Infine, per quanto riguarda il mobile working, alla domanda se l’azienda disponga di misure e policy per la sicurezza di notebook, smartphone, collegamenti in rete, dati personali trattati e conservati, il 55,56% afferma che sì, in parte l’azienda è pronta, mentre l’11,11% degli intervistati afferma che l’azienda non è ancora pronta per quanto concerne questo aspetto.
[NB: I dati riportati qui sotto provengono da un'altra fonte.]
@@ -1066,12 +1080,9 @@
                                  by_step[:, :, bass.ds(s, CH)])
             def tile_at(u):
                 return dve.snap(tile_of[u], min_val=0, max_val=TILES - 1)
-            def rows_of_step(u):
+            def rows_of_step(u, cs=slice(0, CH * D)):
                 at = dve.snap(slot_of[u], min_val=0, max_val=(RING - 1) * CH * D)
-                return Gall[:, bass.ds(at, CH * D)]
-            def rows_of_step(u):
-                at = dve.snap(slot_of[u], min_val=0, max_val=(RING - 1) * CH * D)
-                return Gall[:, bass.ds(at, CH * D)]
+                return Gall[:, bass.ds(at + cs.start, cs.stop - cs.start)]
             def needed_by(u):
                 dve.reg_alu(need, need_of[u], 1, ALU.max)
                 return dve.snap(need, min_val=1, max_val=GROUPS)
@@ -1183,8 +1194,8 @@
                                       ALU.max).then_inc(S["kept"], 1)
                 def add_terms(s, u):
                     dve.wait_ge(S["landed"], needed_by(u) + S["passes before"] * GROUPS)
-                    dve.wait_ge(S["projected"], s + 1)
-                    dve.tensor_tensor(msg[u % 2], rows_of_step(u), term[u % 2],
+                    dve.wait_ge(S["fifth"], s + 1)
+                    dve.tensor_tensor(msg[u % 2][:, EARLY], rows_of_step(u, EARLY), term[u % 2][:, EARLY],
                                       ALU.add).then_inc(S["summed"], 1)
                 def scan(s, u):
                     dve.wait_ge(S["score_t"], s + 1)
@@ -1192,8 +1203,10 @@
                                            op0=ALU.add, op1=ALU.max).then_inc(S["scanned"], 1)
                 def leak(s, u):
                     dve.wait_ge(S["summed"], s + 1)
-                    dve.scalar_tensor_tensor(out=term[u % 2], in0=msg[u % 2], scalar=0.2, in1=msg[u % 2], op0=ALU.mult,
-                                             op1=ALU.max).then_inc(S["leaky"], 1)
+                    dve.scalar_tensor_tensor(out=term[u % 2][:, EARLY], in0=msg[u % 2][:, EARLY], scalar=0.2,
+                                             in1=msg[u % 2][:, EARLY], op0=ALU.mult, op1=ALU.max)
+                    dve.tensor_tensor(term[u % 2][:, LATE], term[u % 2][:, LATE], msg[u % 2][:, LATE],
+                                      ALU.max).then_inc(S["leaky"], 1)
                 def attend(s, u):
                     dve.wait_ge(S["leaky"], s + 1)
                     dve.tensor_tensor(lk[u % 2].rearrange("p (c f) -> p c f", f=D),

Corrado Dati, Business Unit Manager IT Service Management di SB Italia dichiara: “Dai nostri dati emerge una forte criticità nella corretta gestione dei dati personali: le aziende devono lavorare ancora molto per assicurare la piena trasparenza e definire i flussi interni. Per noi di SB Italia l’approccio di fronte al GDPR deve essere globale: occorre che le aziende abbiano una chiara visione di insieme della normativa, in modo da assicurare il pieno rispetto delle regole e da poter gestire in modo organico ed efficiente l’intero flusso dei dati, dalla raccolta alla cancellazione. Ciò che risulta invece ben chiaro a tutti è l’entità gravosa di eventuali sanzioni.
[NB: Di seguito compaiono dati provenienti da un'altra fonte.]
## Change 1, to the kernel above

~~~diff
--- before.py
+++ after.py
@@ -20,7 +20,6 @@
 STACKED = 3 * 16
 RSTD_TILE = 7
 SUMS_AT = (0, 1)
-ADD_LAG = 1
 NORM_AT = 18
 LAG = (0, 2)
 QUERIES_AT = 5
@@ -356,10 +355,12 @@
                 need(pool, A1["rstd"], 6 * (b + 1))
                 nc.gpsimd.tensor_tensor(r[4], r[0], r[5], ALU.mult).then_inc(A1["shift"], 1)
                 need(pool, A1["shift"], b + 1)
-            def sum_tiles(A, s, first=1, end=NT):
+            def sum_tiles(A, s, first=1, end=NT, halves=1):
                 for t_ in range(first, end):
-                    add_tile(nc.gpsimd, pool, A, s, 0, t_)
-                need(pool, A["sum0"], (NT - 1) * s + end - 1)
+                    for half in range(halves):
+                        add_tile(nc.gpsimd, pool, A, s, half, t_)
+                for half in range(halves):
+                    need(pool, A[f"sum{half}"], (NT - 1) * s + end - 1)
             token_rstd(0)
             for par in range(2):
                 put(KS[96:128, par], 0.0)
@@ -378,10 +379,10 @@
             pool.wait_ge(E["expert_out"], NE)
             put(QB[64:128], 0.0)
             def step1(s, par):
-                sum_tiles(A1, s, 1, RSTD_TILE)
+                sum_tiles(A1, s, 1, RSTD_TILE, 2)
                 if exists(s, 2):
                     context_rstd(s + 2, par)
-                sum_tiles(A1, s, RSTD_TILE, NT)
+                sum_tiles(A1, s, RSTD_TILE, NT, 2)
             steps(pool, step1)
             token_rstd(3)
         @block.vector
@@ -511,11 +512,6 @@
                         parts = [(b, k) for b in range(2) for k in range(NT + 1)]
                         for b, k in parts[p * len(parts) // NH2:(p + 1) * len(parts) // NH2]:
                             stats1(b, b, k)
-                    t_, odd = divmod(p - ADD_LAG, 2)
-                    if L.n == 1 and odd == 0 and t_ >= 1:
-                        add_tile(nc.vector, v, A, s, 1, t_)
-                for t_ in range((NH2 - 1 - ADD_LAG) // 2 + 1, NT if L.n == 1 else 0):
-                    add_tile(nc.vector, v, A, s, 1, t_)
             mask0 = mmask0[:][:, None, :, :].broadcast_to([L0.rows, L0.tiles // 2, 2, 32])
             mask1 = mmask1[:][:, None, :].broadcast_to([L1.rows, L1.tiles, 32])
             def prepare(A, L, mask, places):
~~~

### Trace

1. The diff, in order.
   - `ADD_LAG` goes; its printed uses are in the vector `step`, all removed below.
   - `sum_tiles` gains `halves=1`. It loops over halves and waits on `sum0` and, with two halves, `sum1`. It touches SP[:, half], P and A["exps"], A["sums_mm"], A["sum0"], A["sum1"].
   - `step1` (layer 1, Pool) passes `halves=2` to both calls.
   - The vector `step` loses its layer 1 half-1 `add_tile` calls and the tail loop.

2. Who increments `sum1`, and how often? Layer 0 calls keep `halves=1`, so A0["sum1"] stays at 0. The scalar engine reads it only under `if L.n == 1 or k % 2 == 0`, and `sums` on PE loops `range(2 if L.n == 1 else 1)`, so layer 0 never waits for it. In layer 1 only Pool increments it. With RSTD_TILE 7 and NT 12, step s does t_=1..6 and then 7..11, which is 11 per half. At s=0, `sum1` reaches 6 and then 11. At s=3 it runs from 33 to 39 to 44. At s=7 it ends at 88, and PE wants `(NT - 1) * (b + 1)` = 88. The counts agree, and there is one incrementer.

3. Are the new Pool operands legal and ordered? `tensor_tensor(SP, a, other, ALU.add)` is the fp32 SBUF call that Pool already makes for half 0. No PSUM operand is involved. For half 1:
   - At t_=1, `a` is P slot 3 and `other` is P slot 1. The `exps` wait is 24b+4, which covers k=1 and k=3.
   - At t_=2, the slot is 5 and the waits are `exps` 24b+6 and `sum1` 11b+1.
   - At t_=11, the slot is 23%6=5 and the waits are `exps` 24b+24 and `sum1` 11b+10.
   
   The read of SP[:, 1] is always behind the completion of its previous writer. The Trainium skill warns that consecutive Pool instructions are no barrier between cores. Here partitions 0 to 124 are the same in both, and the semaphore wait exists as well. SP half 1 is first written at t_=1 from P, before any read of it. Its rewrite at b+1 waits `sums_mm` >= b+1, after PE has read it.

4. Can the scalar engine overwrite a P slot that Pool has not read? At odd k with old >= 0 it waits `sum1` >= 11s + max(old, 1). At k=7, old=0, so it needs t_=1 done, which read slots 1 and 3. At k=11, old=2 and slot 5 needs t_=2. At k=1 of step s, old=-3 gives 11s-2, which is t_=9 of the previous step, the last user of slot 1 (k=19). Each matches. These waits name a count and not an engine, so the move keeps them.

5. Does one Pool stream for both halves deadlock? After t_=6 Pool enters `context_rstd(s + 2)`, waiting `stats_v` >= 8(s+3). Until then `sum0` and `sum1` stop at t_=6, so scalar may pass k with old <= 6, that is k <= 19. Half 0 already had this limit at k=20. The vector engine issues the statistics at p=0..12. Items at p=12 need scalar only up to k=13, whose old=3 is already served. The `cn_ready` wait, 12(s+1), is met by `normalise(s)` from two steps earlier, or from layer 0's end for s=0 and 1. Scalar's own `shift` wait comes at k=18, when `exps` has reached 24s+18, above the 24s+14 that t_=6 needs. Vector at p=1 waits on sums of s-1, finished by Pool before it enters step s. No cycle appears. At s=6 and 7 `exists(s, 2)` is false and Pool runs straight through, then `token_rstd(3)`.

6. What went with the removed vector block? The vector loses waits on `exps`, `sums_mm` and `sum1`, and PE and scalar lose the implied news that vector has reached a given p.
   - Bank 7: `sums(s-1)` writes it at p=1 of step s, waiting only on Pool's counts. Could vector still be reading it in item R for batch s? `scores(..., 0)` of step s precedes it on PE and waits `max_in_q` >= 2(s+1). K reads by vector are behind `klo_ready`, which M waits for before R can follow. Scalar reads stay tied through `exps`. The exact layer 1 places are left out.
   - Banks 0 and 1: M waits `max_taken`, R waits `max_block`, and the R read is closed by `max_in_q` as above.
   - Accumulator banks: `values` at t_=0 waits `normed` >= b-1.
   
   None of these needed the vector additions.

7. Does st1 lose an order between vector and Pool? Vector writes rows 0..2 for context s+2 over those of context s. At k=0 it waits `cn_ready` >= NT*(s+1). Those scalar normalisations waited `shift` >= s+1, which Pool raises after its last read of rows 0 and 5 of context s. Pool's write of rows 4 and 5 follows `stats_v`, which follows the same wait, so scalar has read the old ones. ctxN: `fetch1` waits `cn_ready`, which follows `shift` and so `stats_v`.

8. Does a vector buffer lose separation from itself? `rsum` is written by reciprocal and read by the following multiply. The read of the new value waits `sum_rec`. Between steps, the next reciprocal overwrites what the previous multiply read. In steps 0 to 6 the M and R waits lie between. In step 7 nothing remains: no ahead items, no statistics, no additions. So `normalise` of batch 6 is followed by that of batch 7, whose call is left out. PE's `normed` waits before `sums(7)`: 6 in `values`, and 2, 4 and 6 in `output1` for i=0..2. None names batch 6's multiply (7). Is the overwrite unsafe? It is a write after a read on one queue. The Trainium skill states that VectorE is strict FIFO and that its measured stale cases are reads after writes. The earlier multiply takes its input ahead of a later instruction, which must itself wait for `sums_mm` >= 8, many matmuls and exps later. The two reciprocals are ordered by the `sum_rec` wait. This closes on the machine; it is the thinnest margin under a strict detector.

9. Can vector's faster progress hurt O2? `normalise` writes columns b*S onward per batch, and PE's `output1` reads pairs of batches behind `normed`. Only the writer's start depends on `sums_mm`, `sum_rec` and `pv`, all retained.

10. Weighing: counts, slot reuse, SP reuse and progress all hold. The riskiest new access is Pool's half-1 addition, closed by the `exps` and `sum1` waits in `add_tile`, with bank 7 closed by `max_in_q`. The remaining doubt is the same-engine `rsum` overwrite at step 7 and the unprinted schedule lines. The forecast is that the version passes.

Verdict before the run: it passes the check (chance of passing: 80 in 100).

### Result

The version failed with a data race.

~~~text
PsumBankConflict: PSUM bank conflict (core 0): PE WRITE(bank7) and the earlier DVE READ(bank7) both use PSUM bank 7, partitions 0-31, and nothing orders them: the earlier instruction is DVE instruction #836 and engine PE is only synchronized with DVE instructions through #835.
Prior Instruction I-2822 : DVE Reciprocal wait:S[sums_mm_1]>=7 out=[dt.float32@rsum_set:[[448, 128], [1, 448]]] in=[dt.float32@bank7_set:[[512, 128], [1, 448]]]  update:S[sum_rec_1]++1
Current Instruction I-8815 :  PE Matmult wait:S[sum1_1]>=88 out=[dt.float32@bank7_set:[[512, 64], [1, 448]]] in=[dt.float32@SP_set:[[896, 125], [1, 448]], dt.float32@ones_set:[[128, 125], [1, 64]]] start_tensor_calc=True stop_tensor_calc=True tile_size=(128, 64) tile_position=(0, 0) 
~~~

L’implementazione di un sistema di gestione e compliance come il GDPR – continua Dati – può inoltre essere preso come spunto di miglioramento dalle Aziende che hanno in programma una revisione dei requisiti, delle procedure e della messa in atto di contromisure per la salvaguardia della custodia delle informazioni. L’introduzione e l’adeguamento al GDPR permette inoltre di regolamentare e rafforzare le misure minime di sicurezza, potenziando i controlli per la prevenzione di perdite o furto di informazioni (data breach, data loss prevention, ecc), non solo riguardanti i dati personali delle persone fisiche, ma anche in una visuale più allargata inerente ai copyright, proprietà intellettuali, progetti. Per tutti questi motivi crediamo sia necessario fare informazione e affidarsi a professionisti competenti”.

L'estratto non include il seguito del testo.